With the hardware assembled and the firmware flashed you're now ready to power up the Meshtastic LoRa Node and pair it with your phone. This step marks the exciting moment when your custom-built device begins its communication journey.

Download the Meshtastic app on your phone. The app is available for download on both the App Store (iOS) and Google Play (Android).
Head over to the Bluetooth page and wait a little bit, you should see a device popping up there.
Choose the Meshtastic device you want to pair with from the list. The device's Node ID and other relevant information should be visible in the app.
When prompted to enter a pairing PIN, type "123456" on your phone and wait a moment for the connection to establish. Next, you'll be asked to select your region—choose "EU433." The node will restart, and you’ll be all set to go.

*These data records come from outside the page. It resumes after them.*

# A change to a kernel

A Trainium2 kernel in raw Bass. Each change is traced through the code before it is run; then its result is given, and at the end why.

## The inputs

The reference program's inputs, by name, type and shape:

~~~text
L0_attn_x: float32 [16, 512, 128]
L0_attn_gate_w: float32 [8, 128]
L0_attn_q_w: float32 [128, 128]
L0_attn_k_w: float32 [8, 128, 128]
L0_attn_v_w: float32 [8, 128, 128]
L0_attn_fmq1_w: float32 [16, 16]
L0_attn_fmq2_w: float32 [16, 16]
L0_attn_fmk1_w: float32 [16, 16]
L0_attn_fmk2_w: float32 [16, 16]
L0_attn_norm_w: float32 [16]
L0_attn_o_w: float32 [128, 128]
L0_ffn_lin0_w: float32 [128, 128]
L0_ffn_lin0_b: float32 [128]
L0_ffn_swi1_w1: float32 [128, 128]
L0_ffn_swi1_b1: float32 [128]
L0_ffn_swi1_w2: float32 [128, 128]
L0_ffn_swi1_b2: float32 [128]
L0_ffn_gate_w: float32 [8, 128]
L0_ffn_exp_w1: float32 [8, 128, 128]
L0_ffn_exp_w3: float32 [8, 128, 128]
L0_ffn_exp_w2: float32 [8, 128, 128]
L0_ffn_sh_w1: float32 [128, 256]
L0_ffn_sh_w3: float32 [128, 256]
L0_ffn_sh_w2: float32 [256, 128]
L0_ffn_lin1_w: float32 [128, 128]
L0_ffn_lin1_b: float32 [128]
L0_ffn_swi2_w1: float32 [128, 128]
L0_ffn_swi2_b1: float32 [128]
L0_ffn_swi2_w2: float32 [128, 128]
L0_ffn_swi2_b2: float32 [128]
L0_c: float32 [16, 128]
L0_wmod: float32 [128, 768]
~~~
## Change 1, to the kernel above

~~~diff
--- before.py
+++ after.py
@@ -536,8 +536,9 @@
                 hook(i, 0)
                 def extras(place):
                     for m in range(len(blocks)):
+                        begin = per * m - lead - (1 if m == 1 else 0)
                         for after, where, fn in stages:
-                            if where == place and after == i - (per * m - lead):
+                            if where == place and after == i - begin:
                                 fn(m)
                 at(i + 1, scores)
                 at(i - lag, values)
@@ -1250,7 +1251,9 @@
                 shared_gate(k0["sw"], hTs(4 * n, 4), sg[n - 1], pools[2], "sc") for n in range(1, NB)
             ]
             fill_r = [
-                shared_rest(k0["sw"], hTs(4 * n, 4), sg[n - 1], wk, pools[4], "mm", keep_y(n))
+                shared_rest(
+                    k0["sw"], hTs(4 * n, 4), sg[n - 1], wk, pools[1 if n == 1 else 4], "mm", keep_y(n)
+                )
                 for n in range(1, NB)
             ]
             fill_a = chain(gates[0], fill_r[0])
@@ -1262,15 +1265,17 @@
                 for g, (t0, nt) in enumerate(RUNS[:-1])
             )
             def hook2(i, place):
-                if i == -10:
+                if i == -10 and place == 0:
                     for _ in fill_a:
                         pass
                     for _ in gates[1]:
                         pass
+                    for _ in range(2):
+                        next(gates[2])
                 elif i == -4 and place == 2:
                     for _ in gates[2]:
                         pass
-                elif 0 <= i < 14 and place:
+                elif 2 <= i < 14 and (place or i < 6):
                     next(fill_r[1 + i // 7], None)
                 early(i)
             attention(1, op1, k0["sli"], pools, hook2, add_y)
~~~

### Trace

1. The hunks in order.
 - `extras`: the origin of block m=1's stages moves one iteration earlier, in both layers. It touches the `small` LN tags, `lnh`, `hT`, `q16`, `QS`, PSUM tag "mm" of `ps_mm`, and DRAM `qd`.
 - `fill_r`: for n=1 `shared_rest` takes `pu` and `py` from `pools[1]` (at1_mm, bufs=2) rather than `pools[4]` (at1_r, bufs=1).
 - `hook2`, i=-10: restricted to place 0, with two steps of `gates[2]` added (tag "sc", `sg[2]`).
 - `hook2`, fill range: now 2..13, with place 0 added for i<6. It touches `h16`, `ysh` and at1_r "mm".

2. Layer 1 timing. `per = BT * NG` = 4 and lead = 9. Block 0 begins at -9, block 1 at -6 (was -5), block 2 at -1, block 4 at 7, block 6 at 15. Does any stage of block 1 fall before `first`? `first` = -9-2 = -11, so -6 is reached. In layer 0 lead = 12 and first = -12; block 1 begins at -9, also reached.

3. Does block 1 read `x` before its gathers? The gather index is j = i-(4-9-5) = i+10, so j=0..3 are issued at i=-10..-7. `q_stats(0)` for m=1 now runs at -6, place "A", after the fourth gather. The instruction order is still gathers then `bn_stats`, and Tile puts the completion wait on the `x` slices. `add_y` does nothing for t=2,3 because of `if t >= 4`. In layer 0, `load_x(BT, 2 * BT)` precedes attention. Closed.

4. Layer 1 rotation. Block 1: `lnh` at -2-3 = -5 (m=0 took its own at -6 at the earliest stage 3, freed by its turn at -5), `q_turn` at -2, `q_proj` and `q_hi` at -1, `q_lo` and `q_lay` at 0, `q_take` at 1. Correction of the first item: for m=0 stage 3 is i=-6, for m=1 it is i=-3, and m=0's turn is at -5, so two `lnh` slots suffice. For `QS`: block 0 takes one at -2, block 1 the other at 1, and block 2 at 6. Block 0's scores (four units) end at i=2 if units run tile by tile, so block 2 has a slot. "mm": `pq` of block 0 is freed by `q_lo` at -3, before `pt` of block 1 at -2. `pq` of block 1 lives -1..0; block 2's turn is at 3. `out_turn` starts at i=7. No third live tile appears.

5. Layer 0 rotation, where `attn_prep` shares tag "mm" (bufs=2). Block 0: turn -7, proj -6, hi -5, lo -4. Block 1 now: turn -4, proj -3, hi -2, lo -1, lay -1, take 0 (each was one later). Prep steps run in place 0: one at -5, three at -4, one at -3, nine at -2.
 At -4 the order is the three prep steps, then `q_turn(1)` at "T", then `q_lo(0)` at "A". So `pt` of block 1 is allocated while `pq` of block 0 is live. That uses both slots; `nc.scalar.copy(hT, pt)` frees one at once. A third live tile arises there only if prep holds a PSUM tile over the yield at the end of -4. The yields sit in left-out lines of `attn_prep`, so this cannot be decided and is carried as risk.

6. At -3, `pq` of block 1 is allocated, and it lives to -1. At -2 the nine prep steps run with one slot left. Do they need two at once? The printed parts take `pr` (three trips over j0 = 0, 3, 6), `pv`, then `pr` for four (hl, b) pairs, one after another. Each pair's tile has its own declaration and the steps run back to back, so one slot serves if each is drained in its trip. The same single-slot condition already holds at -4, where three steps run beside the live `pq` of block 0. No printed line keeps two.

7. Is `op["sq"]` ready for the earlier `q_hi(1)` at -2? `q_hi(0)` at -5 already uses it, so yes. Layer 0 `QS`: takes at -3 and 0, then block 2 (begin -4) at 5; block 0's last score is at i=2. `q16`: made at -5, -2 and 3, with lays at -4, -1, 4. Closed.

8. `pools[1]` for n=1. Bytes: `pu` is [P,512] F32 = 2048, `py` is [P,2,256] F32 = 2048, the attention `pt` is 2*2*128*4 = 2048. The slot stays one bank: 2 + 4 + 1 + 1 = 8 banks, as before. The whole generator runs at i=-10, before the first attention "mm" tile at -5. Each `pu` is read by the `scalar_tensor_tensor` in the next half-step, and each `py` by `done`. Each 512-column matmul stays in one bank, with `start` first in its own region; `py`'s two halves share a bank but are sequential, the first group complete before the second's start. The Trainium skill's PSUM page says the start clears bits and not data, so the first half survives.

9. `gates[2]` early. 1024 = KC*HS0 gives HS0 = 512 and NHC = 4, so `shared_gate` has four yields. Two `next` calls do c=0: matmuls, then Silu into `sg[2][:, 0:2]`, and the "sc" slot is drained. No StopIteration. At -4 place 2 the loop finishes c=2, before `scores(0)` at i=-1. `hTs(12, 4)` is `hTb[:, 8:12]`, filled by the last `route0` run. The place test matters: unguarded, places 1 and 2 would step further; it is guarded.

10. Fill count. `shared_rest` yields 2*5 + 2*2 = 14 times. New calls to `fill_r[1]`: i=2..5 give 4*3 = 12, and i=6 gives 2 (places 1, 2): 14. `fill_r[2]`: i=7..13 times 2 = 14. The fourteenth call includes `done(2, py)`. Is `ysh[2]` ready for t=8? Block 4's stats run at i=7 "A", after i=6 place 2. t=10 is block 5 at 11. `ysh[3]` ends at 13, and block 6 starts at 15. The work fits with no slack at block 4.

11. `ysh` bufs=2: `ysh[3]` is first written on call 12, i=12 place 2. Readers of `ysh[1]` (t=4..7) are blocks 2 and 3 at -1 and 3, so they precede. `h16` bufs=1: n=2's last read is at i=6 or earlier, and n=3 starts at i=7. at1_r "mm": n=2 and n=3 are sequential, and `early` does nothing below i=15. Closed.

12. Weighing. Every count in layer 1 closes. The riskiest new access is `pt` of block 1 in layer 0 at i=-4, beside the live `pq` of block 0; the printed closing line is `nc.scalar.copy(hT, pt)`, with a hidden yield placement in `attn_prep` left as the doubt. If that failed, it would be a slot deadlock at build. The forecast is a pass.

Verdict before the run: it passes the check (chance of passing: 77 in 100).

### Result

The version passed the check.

Your new Meshtastic LoRa Node is now ready to serve in a variety of applications, whether it's for remote communication, outdoor adventures, or as part of a larger network of devices. With this build, you've tapped into the power of open-source projects and the DIY spirit, joining a community of enthusiasts dedicated to innovative and decentralized communication solutions.

As you explore the capabilities of your Meshtastic LoRa Node, remember that there's always more to learn and improve. Consider experimenting with different antennas, battery sizes, and configurations to further optimize performance. And as always, share your experiences and insights with the community to help others on their own DIY journeys.

Enjoy the freedom and flexibility that comes with your new custom-built Meshtastic LoRa Node. Happy building and stay connected!